In fiction, the reader expects that every detail of a scene will connect to the story. If you spend more than a few words describing your main character, Ray Santiago, watching a brown and white spotted dog with one blue eye trot down the street with a bone in its mouth, that dog better bite Ray before the end. Or that bone the dog is carrying better be human.”

Karen Sandler is the author of nineteen novels for adults, as well as Tankborn, Awakening, and Rebellion, a YA science fiction trilogy. She is a founding team member of We Need Diverse Books.

My first thought was wondering how it would be like to be so prolific as to publish nineteen books. My second thought was emphatic disagreement with the above. My third thought was wondering if there is anything as condescending as reiterating that fiction is not the real world.

I’m not published so my disagreement is essentially worthless, but I cannot help but disagree and disagree strongly.

I suppose there are two parts to my disagreement that can be summed up as follows:

  • as a reader, I don’t expect that every detail of a scene connects to the story
  • why does the dog have to bite Ray and why is it a human bone

The truth of the matter is that I am a lazy reader with low standards. I want character driven pieces and characters that are real and visceral and relatable.

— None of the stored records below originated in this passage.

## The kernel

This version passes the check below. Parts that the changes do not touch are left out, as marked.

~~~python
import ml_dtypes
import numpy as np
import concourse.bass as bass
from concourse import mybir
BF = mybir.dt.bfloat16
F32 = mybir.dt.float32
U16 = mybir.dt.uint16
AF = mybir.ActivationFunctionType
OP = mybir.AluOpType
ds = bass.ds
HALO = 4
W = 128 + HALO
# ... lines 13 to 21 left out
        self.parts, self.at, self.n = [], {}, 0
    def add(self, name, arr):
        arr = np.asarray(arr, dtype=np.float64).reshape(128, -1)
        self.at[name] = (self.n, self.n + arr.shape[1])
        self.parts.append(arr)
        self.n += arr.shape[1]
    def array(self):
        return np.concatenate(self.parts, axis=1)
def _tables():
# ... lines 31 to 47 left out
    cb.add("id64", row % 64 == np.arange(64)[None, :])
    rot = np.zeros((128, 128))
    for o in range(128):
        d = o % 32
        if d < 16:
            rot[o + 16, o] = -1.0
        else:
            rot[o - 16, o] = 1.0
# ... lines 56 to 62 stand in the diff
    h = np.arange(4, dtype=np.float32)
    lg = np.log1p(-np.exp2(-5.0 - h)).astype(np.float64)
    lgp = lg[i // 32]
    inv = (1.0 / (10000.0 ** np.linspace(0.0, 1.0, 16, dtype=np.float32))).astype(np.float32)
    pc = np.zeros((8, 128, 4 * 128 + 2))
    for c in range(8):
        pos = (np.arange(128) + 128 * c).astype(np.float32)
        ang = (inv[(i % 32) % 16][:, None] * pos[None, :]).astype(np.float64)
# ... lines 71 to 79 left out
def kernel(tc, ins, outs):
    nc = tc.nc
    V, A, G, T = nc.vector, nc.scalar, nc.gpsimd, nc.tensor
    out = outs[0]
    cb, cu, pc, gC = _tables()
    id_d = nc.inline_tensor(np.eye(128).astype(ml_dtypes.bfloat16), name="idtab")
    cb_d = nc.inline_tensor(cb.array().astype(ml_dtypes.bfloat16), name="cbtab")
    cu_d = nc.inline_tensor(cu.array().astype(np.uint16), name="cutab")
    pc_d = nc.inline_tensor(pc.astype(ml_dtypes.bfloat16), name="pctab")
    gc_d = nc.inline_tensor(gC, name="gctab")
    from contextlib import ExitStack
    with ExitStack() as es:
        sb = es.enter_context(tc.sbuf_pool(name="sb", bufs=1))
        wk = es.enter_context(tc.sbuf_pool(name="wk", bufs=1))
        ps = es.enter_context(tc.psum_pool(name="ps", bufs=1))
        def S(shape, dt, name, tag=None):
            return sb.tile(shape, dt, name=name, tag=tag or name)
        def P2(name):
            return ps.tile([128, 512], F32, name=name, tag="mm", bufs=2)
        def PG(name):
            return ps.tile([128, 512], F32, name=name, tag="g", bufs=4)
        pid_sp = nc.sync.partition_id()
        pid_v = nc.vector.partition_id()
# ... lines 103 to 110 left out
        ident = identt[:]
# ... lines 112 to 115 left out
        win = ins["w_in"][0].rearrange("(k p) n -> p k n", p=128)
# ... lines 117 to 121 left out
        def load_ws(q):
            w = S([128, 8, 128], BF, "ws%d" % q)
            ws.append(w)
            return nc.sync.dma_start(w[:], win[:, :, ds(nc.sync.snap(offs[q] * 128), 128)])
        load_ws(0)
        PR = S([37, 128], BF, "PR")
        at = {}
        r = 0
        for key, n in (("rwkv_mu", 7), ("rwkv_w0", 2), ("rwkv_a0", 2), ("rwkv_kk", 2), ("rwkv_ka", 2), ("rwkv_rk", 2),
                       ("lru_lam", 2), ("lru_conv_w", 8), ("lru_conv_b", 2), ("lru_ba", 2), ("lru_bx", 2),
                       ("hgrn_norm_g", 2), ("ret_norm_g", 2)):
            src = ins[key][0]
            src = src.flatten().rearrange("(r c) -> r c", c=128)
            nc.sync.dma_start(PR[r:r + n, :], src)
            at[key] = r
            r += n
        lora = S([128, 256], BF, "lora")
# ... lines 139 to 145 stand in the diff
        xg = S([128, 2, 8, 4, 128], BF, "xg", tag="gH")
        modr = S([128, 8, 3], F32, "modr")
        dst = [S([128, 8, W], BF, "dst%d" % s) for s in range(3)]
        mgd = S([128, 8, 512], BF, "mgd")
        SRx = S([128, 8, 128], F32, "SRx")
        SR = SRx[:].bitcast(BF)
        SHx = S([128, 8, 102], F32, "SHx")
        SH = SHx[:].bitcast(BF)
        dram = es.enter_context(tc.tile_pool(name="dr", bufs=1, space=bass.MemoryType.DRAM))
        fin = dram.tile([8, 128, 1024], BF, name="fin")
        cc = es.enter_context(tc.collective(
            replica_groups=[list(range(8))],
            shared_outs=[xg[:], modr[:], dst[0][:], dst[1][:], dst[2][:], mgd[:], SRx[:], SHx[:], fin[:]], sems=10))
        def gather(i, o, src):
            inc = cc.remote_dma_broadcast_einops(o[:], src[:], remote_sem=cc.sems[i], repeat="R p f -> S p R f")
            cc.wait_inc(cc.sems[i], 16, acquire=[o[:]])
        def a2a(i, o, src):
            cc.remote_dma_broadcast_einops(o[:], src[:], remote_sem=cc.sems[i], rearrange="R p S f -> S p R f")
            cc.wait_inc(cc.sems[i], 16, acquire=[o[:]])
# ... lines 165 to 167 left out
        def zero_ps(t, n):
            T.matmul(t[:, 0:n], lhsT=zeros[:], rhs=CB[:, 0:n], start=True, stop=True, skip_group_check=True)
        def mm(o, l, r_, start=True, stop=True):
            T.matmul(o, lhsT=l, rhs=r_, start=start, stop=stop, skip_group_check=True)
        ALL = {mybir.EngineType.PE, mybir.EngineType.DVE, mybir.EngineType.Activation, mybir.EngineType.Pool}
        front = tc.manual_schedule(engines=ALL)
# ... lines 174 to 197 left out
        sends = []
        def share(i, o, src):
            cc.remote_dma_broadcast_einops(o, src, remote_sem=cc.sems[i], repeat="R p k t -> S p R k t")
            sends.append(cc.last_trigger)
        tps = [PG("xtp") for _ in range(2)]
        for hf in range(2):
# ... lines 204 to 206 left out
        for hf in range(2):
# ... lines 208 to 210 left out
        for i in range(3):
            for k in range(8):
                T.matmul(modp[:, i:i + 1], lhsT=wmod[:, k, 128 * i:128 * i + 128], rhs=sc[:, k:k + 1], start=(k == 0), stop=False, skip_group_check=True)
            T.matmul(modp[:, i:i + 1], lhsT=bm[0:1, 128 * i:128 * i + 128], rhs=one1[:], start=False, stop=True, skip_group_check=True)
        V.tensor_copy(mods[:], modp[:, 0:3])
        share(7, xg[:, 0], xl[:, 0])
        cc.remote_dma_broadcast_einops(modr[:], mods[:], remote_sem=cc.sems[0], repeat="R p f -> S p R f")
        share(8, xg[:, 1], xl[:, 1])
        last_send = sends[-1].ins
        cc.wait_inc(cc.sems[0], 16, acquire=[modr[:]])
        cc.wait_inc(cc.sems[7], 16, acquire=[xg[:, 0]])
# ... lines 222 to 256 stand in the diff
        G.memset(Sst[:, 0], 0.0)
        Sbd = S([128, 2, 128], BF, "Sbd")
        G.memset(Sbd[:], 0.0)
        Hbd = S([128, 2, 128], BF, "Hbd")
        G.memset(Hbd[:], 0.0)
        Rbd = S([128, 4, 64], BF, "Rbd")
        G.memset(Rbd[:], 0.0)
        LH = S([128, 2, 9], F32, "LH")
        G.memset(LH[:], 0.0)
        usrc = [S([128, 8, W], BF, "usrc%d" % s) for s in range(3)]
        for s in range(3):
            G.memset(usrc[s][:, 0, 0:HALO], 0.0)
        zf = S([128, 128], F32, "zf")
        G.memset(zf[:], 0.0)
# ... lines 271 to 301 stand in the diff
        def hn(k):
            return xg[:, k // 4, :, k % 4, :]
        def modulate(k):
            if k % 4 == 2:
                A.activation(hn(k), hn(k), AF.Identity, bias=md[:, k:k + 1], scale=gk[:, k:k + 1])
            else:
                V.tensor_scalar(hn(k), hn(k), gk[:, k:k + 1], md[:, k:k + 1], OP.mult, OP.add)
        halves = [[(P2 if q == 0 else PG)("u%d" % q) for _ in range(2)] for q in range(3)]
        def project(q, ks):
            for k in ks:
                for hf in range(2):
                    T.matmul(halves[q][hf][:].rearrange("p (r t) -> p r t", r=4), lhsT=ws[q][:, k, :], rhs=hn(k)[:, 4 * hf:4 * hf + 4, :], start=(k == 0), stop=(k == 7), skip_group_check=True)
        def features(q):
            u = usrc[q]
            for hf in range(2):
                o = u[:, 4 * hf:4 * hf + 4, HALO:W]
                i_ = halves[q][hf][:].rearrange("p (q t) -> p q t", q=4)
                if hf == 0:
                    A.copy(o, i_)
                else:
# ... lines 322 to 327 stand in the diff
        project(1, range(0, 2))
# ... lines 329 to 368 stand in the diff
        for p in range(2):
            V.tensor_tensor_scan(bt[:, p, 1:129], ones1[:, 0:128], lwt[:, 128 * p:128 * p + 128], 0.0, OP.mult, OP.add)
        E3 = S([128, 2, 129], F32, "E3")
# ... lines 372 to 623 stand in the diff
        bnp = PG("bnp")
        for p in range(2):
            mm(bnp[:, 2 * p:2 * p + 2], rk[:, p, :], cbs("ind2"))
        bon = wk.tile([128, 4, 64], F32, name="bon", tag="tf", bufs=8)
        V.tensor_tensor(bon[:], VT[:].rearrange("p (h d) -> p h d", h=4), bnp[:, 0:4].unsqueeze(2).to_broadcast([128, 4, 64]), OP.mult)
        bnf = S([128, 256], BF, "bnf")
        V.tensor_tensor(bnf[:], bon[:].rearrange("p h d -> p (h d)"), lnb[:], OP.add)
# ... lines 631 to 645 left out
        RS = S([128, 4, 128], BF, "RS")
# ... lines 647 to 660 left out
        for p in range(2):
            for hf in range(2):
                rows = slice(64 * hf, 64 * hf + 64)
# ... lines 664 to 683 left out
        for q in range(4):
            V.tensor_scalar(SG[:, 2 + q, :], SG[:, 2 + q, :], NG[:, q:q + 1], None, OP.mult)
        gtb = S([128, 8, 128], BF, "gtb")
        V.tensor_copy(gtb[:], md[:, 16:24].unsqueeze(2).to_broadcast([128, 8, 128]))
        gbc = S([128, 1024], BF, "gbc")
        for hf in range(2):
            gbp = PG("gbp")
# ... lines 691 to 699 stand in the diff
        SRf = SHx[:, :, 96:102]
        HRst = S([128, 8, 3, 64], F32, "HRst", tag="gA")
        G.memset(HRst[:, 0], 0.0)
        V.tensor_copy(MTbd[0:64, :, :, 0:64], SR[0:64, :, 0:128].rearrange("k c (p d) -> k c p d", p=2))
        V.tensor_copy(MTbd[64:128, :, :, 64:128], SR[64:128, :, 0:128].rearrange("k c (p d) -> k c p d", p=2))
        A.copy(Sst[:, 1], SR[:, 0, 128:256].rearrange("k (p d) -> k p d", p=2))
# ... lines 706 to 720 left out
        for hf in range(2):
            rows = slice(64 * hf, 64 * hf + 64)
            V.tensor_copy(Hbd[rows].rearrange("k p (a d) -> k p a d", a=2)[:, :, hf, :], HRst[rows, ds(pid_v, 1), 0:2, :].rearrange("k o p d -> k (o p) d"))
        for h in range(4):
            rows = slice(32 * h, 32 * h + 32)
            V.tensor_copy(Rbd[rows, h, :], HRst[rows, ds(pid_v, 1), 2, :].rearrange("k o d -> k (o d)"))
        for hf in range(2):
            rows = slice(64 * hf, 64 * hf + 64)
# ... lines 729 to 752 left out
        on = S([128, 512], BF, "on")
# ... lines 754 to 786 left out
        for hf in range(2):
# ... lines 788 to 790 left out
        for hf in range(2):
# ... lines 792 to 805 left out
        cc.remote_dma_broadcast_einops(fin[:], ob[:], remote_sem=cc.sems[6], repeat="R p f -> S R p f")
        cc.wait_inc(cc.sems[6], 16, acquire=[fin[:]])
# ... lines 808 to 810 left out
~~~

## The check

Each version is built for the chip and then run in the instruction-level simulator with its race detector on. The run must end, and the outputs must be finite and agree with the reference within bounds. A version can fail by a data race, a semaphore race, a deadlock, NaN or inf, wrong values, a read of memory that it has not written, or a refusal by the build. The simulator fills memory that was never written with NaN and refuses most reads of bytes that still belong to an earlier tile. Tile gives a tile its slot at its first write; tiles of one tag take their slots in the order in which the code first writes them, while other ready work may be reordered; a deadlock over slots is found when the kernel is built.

That means I don’t care if Ray sees a dog with a bone in its mouth–I care if Ray sees that dog and wants to adopt a dog of his own but Ray cannot afford one–and I don’t even care if Ray is set in a genre piece where something incredible happens and he needs to save the world or something because I care about that dog and Ray’s relation and perspective to that dog even if that dog never again graces the reader or Ray with its presence.

But then again, my favorite episodes when I watch television are usually the filler ones that happen in between the plot ones. My biggest issue with procedural shows is that too often they don’t follow up on the characters processing significant moments that happened during The Plot. One of my biggest disappointments with Sense8 was that it was plot and action filled. I don’t understand people who complain that Bella in Twilight wasn’t as interesting as some of the side characters. And so on and so forth.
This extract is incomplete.